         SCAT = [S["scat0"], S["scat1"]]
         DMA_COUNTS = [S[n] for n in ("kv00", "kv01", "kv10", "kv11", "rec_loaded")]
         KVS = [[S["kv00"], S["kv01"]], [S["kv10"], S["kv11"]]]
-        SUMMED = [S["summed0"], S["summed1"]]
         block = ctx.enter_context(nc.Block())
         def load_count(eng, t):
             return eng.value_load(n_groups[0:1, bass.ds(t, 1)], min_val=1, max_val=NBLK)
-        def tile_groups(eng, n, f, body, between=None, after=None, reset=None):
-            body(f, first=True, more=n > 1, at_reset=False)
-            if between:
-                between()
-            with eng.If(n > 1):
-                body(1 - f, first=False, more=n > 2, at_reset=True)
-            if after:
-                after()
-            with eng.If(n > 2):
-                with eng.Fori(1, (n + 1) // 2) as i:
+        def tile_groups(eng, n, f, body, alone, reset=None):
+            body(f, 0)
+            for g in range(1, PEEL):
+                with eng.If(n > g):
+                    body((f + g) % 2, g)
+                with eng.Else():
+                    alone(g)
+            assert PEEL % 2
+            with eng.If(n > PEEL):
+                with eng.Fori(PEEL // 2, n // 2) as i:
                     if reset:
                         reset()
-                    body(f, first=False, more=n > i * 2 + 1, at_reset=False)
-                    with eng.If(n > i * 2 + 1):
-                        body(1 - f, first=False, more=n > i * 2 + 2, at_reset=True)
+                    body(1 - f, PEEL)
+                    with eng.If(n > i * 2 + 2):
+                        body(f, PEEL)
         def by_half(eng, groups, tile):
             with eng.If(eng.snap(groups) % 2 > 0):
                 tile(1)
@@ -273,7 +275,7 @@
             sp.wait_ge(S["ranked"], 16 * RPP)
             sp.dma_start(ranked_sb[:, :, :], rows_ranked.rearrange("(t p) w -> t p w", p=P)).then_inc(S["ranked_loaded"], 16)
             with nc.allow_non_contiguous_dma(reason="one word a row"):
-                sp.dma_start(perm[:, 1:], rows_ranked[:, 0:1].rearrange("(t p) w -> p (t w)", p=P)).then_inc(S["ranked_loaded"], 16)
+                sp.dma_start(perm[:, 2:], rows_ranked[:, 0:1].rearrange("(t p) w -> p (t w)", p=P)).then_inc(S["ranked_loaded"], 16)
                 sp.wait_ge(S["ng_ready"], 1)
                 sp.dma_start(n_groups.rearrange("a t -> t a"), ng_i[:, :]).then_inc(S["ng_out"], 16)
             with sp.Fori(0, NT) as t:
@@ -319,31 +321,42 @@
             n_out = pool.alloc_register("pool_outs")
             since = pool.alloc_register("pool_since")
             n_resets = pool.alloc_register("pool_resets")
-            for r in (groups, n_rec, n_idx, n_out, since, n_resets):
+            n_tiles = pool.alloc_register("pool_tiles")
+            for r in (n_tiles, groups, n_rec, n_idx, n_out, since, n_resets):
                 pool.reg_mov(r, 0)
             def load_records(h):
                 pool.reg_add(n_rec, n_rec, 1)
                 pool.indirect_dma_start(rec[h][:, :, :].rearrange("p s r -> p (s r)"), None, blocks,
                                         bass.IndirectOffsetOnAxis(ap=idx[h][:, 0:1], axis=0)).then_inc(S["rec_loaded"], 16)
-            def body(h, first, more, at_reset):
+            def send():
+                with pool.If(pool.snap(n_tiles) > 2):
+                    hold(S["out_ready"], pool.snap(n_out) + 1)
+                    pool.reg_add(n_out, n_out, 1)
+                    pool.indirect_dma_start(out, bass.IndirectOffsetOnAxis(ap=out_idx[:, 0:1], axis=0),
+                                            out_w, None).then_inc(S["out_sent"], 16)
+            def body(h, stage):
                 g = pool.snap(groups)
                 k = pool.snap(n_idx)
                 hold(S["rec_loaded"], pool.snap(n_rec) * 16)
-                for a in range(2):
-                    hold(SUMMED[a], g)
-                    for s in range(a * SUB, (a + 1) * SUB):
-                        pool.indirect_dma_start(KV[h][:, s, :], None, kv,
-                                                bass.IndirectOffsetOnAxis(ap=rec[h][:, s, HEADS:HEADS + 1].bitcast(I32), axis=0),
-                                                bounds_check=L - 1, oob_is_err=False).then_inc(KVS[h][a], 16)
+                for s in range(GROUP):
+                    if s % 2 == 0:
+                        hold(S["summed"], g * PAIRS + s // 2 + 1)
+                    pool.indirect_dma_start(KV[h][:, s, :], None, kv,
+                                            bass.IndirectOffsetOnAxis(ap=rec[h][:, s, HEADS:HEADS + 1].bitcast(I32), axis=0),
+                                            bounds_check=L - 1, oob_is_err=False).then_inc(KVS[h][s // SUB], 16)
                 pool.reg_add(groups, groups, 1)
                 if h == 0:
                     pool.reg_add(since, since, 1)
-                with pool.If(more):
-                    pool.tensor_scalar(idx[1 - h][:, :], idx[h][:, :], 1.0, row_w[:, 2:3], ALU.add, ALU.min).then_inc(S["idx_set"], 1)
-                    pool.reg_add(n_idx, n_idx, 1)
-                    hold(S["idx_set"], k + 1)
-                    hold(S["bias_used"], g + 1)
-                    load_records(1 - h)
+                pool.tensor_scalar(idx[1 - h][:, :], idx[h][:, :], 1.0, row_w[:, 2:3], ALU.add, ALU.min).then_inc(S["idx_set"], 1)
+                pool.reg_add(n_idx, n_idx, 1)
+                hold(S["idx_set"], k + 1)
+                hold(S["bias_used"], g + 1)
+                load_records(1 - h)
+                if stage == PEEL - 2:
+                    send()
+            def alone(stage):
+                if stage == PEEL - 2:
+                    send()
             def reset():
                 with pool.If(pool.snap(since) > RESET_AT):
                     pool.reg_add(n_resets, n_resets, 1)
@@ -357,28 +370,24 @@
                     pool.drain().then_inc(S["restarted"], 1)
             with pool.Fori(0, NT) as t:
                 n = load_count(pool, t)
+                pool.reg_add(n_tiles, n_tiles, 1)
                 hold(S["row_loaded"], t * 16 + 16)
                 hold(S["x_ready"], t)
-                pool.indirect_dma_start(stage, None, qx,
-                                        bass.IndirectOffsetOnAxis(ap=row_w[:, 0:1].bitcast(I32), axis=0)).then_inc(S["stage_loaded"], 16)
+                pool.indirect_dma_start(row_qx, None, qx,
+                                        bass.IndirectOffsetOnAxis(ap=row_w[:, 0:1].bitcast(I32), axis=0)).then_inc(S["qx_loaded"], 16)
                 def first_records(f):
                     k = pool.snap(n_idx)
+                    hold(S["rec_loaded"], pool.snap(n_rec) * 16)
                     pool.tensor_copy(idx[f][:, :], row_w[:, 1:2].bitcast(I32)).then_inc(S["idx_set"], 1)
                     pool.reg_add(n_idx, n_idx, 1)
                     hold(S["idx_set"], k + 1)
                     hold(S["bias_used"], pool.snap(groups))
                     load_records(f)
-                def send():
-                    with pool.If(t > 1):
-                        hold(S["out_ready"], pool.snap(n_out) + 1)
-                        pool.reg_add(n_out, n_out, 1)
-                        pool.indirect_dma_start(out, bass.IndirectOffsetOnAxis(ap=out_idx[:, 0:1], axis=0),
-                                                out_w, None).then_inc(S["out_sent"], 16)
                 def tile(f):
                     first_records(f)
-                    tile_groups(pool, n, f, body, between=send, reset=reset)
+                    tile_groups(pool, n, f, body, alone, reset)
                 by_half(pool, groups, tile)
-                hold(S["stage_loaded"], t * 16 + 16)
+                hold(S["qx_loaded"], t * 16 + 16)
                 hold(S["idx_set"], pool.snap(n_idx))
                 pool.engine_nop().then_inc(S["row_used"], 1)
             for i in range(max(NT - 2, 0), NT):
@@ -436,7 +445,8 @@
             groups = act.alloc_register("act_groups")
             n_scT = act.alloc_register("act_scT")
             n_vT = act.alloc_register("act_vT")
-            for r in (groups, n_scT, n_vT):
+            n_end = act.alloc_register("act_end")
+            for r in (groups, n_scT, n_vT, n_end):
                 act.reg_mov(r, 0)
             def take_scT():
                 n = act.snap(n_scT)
====
Look through the records and gather every line containing "False".

-            body(f, first=True, more=n > 1, at_reset=False)
-                body(1 - f, first=False, more=n > 2, at_reset=True)
-                    body(f, first=False, more=n > i * 2 + 1, at_reset=False)
-                        body(1 - f, first=False, more=n > i * 2 + 2, at_reset=True)
-                                                bounds_check=L - 1, oob_is_err=False).then_inc(KVS[h][a], 16)
+                                            bounds_check=L - 1, oob_is_err=False).then_inc(KVS[h][s // SUB], 16)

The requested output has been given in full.